The presenter explained the meaning of the visualizations used to answer the questions.

Element: The presenter demonstrated the ability to analyze complex data by explaining the form, content, and significance of the generated visualizations that answer the project’s questions.

Rating:

Poor: Inappropriate, incomplete or ambiguous visualizations are presented whose relationships to the questions is not clear.
Good: One form of visualization appropriate to the data and the questions is used. Visualizations are not always appropriate titled or labelled. The relationship of the visualizations to the questions is reasonably clear.
Excellent: Multiple forms of visualizations appropriate to the data and the questions are used. Visualizations are appropriately titled and labelled. The relationship of the visualizations to the questions is clearly identified.
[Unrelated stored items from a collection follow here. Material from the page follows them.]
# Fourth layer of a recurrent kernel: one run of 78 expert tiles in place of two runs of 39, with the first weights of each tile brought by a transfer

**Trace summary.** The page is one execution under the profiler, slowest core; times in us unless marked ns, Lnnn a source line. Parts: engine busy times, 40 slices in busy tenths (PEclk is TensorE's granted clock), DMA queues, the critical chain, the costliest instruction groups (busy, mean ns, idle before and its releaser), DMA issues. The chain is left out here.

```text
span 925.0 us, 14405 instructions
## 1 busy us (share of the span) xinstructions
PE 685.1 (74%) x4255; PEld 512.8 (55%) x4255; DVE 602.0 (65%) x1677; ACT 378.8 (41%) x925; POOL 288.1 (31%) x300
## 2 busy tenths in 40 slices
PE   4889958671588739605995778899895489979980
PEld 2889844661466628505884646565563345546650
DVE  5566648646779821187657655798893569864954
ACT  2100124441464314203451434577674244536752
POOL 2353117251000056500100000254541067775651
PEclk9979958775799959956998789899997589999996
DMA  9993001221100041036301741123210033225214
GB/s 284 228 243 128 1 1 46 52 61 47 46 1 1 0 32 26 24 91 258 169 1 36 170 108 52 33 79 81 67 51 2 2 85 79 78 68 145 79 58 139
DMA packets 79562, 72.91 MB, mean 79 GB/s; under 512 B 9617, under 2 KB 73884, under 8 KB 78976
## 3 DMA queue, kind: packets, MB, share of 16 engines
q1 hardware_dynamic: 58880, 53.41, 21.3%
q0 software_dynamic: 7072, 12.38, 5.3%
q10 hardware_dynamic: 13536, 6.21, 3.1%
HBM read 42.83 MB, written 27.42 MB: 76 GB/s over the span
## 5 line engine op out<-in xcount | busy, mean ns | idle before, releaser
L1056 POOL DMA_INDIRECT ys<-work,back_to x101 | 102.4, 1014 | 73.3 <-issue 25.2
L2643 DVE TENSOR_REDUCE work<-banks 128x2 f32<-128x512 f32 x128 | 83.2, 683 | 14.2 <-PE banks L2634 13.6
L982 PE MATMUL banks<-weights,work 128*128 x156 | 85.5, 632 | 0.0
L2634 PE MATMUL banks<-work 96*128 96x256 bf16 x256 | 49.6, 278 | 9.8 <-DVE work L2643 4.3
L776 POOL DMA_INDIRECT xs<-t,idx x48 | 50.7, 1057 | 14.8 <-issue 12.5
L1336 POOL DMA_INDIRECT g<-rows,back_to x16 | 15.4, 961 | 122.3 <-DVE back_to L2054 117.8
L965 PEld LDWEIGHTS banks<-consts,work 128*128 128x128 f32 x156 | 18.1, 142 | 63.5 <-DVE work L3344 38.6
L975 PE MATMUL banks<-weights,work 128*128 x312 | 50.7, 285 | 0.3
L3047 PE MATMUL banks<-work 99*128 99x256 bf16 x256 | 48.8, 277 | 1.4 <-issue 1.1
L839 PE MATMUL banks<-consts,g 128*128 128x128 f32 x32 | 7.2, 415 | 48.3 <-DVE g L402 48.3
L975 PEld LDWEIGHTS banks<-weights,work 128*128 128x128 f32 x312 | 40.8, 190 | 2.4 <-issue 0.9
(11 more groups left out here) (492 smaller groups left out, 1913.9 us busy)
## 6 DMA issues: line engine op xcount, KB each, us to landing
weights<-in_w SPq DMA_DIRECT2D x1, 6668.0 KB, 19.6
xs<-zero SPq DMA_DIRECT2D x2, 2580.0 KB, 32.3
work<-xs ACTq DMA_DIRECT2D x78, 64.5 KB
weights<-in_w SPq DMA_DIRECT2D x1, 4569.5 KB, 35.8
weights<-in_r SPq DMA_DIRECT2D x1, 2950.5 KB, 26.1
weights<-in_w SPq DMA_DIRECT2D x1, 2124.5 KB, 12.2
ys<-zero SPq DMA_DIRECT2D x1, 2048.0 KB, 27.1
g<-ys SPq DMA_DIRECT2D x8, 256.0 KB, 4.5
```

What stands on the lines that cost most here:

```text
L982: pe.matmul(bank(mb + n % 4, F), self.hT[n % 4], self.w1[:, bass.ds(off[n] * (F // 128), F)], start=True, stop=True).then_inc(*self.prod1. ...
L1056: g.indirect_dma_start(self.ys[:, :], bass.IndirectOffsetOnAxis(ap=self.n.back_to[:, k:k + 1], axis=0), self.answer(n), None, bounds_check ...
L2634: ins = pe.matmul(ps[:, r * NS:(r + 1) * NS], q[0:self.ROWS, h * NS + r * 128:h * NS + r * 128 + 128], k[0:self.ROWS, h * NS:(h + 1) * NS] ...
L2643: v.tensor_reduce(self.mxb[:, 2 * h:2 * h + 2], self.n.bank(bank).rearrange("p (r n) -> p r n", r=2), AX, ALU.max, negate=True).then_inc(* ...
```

The presenter explained the answers to the questions based on the visualizations.

Element: The presenter demonstrated a quantitative reasoning ability by explaining how conclusions based on the visualizations answer the project’s questions.

Rating:

Poor: The implications of the visualizations are not explained or are misinterpreted.
Good: The implications of the visualizations are clearly explained but not directly related to the answer for each question.
Excellent: The implications of the visualizations are clearly explained and directly related to the answer for each question.

The presenter explained the social implications of the project.
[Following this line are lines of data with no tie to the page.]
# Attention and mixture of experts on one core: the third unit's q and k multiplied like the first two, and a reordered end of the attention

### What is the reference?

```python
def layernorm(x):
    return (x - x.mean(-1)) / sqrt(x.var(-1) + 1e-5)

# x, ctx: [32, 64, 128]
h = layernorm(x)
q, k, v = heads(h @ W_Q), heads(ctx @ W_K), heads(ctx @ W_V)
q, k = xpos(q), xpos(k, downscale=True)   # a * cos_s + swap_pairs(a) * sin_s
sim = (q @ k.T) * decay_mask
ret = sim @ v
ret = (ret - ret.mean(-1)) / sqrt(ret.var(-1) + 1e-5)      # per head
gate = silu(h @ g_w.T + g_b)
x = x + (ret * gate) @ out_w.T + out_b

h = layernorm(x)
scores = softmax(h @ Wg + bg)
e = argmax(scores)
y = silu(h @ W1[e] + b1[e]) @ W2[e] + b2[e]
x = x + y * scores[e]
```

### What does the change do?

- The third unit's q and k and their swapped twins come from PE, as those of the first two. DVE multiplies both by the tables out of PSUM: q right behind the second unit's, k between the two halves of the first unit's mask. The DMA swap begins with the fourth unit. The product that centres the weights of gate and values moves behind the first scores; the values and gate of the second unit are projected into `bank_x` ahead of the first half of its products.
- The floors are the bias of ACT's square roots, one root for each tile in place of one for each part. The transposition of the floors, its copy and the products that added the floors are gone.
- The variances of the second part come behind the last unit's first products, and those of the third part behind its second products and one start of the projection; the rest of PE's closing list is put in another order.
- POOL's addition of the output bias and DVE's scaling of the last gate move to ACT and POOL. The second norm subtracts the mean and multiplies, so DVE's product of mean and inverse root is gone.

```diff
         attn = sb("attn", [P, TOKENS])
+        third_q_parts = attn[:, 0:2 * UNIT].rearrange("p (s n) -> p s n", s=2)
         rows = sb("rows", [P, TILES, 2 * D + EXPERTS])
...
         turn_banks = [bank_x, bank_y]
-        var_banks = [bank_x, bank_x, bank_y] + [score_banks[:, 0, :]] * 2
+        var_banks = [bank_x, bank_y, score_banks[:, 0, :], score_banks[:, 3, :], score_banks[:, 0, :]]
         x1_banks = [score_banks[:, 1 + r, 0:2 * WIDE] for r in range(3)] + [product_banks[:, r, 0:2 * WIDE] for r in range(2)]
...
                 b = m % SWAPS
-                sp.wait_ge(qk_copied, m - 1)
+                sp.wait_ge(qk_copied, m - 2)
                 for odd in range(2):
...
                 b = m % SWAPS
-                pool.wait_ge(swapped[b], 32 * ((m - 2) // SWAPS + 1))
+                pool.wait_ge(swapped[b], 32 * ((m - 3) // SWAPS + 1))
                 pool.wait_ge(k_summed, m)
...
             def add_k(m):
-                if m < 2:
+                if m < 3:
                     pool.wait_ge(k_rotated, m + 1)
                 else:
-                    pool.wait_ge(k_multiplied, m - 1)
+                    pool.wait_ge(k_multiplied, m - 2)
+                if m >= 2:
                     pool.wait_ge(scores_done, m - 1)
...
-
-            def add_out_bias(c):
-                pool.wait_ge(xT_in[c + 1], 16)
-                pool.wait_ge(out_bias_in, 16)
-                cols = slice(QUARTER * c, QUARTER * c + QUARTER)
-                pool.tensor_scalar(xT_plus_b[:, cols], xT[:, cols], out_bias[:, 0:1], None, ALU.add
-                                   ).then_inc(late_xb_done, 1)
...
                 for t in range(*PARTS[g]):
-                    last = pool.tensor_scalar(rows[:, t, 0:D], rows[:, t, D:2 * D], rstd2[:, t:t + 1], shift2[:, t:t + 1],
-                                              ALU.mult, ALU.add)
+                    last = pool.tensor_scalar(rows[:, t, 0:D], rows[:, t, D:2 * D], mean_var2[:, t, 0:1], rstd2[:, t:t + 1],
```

Element: The presenter demonstrated an awareness of the social impact of computing by explaining how the results of the project could have positive or negative effects on individuals, groups, or society.

Rating:

Poor: states generally that there are social impacts
Good: identifies appropriate stakeholders and specific impacts that may be experienced by these stakeholders.
Excellent: identifies stakeholders, impacts, and explains possible conflicts among the stakeholders.
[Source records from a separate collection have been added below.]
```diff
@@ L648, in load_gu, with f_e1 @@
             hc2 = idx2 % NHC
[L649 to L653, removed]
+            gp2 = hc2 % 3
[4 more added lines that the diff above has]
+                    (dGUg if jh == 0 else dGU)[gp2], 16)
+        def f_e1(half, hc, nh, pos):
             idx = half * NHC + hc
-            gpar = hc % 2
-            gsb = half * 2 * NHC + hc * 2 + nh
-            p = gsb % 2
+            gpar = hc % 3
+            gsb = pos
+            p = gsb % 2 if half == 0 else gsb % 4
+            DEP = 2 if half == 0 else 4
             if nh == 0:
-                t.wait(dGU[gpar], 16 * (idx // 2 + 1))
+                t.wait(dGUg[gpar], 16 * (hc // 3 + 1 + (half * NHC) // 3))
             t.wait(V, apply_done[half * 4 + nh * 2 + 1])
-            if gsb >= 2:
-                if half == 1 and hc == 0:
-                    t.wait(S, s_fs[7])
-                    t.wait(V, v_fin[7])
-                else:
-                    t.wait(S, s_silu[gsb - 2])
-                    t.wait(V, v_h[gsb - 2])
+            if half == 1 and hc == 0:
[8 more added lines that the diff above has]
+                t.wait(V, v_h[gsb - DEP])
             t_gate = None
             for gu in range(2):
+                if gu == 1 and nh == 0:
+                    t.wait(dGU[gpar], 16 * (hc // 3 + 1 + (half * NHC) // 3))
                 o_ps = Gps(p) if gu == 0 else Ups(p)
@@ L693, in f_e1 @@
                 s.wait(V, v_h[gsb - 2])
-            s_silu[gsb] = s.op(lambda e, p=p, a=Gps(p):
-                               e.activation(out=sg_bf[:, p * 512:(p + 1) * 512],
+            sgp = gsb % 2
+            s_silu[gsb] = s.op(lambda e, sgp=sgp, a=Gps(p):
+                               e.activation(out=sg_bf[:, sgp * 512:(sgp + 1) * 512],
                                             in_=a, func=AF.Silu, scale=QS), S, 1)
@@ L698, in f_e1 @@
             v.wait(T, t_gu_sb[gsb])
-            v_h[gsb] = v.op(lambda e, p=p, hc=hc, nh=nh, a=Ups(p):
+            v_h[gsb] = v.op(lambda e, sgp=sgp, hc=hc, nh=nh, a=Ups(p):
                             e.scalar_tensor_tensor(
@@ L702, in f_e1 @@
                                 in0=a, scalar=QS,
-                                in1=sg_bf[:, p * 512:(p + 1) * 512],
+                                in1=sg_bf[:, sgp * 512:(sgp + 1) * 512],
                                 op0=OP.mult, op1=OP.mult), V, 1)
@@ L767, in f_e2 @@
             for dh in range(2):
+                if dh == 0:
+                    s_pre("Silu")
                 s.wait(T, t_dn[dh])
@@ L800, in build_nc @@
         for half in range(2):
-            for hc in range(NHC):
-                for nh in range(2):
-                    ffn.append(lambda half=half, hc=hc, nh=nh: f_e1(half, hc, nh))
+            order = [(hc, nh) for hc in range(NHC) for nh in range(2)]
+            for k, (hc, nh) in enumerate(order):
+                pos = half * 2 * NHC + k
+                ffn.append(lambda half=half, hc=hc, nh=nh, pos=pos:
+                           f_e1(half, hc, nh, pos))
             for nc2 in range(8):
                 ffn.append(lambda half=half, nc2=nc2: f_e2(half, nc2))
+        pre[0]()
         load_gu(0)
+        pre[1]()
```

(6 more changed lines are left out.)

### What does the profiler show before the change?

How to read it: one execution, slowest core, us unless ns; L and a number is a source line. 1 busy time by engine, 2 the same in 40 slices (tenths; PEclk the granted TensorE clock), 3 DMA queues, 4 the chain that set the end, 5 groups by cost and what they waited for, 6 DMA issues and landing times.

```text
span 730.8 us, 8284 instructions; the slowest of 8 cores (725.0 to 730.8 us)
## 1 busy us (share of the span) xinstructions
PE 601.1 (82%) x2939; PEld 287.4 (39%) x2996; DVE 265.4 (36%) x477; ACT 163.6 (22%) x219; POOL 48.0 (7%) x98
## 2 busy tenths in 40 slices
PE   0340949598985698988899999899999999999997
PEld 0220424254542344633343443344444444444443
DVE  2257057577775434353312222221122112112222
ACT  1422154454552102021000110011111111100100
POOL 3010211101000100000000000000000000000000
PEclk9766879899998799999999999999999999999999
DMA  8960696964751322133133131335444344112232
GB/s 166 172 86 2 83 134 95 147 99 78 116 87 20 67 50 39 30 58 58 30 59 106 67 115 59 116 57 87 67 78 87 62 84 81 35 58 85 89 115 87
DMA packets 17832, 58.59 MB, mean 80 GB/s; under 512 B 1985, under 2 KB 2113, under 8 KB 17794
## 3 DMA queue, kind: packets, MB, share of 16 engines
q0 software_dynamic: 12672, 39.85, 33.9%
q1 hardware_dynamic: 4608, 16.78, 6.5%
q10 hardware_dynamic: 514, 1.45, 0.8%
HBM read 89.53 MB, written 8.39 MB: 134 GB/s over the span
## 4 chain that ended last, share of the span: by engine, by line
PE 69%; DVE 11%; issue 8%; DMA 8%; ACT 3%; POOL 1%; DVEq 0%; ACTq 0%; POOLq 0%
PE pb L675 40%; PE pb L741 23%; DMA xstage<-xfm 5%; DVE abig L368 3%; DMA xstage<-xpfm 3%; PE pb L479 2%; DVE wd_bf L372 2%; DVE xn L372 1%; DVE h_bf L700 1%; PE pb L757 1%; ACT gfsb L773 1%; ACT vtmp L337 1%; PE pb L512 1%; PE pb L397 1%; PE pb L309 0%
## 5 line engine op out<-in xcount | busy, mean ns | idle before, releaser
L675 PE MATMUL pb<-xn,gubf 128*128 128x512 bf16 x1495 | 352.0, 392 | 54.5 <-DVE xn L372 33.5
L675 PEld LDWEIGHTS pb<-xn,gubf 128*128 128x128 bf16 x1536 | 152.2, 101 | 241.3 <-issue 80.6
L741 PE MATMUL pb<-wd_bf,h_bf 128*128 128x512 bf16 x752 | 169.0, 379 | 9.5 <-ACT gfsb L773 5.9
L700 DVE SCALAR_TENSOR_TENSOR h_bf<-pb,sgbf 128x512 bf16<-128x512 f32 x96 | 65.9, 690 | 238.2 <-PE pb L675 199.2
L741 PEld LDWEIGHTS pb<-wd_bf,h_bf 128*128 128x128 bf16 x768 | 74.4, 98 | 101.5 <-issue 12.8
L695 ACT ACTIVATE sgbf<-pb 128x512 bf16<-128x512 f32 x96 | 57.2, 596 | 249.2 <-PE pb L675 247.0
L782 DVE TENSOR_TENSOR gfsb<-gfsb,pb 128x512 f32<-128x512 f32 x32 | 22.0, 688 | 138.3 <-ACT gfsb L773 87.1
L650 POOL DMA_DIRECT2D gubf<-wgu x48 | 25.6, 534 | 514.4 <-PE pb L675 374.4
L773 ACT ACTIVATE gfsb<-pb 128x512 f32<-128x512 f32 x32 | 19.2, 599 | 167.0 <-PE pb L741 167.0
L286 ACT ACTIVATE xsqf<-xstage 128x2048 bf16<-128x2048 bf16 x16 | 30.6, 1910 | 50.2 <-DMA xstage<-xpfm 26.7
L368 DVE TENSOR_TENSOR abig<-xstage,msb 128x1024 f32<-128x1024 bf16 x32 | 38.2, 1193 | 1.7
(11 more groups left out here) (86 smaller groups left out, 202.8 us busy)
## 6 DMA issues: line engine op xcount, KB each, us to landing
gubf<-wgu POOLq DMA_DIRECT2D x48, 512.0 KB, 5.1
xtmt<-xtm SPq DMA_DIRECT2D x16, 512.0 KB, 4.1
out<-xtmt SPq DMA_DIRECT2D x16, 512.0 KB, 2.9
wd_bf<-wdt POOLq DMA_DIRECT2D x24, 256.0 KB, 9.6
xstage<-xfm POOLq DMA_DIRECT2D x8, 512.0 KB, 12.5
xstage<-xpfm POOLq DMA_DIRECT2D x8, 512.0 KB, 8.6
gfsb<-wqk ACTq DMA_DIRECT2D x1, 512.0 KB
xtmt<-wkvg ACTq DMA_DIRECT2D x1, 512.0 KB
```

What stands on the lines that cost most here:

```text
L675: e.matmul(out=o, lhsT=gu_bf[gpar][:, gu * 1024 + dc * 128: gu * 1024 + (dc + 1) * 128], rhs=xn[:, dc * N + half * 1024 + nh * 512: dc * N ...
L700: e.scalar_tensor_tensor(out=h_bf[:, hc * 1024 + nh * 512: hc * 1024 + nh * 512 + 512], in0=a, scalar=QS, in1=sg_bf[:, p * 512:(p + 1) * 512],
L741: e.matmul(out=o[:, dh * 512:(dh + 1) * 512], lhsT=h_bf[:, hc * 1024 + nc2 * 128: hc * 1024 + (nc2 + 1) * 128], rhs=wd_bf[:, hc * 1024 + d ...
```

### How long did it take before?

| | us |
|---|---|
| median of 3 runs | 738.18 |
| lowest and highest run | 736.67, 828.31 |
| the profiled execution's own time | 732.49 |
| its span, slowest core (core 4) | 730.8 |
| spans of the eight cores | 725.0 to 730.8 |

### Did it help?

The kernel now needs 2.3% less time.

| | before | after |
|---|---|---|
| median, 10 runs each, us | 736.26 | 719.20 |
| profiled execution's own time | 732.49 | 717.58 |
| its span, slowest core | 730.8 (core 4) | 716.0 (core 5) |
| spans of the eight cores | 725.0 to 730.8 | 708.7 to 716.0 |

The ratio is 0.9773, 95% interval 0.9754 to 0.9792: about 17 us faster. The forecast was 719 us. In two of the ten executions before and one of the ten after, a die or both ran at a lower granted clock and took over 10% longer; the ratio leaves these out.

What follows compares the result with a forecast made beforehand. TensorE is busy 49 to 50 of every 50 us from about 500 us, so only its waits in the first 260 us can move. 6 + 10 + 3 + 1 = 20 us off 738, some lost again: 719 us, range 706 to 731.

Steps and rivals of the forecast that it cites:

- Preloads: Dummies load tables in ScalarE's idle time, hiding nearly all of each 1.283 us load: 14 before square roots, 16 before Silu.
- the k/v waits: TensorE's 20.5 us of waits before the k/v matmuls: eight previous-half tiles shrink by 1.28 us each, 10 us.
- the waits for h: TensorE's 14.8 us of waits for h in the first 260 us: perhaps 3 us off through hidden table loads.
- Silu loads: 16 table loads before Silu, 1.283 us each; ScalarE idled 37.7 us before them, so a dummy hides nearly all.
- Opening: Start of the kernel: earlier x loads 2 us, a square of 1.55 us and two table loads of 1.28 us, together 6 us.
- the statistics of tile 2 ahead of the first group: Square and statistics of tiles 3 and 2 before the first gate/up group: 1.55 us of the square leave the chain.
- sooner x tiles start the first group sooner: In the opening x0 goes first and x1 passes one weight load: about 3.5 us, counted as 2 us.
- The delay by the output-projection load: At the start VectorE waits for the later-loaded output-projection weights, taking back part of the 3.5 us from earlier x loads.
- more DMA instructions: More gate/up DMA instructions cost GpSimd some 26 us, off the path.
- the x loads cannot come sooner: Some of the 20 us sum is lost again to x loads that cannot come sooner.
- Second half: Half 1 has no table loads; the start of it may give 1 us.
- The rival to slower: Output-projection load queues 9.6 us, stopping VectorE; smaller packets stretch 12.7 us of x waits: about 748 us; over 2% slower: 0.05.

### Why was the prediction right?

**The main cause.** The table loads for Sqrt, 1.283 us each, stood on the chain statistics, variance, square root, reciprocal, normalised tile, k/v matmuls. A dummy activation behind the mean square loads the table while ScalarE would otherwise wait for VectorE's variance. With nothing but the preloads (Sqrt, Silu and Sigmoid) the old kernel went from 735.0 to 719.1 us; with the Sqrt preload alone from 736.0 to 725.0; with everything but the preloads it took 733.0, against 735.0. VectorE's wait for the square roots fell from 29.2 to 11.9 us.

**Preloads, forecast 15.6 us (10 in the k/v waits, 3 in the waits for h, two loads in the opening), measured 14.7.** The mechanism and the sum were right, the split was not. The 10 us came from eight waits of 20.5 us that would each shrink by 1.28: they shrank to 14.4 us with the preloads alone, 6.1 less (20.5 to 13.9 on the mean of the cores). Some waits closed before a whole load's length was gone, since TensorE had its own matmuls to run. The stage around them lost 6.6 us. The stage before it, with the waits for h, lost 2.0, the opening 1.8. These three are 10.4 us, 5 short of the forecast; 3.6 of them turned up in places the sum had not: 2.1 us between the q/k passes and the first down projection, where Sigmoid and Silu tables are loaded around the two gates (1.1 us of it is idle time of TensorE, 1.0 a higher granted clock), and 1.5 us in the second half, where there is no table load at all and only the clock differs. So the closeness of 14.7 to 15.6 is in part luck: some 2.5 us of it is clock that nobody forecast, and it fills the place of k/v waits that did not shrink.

The presenter communicated effectively.

Element: The presenter demonstrated oral and visual communication skills by presenting the project in an effective manner.

Rating:

Poor: The presentation was of inappropriate length for the content or the presenter was not clearly understandable.
Good: The presentation was of appropriate length, the presenter was clearly understandable, but the slides lacked some degree of organization or clarity.
Excellent: The presentation was of an appropriate length; the presenter was clearly understandable, and the slides conveyed information in an organized and clear manner.

Code Evaluation

The Python code developed to analyze the data and produce the visualizations is the second major outcome of the project. The code submitted for the project will be evaluated in the following way. Up to five lines of code will be selected. The selected lines of code will typically involve a significant aspect of the computational. For each selected line of code the developer will be asked to provide a short explanation of the meaning and purpose of this code in the computation. Each explanation will be assigned a rating of missing, poor, good, or excellent according to this rubric:

missing: a meaningful explanation is not given.
poor: a partial explanation of the technical meaning of the code using general language is given with no or only a vague description of the purpose of this code in the overall computation.
good: a partial explanation of the technical meaning of the code using correct terminology is given together with a general, though not specific, description of the purpose of this code in the overall computation.
excellent: a thorough explanation of the technical meaning of the code using correct terminology is given together with a clear description of the purpose of this code in the overall computation.

An explanation which otherwise meets the requirements for a rating will be downgraded if the explanation also contains incorrect or irrelevant statements, or is inappropriately long.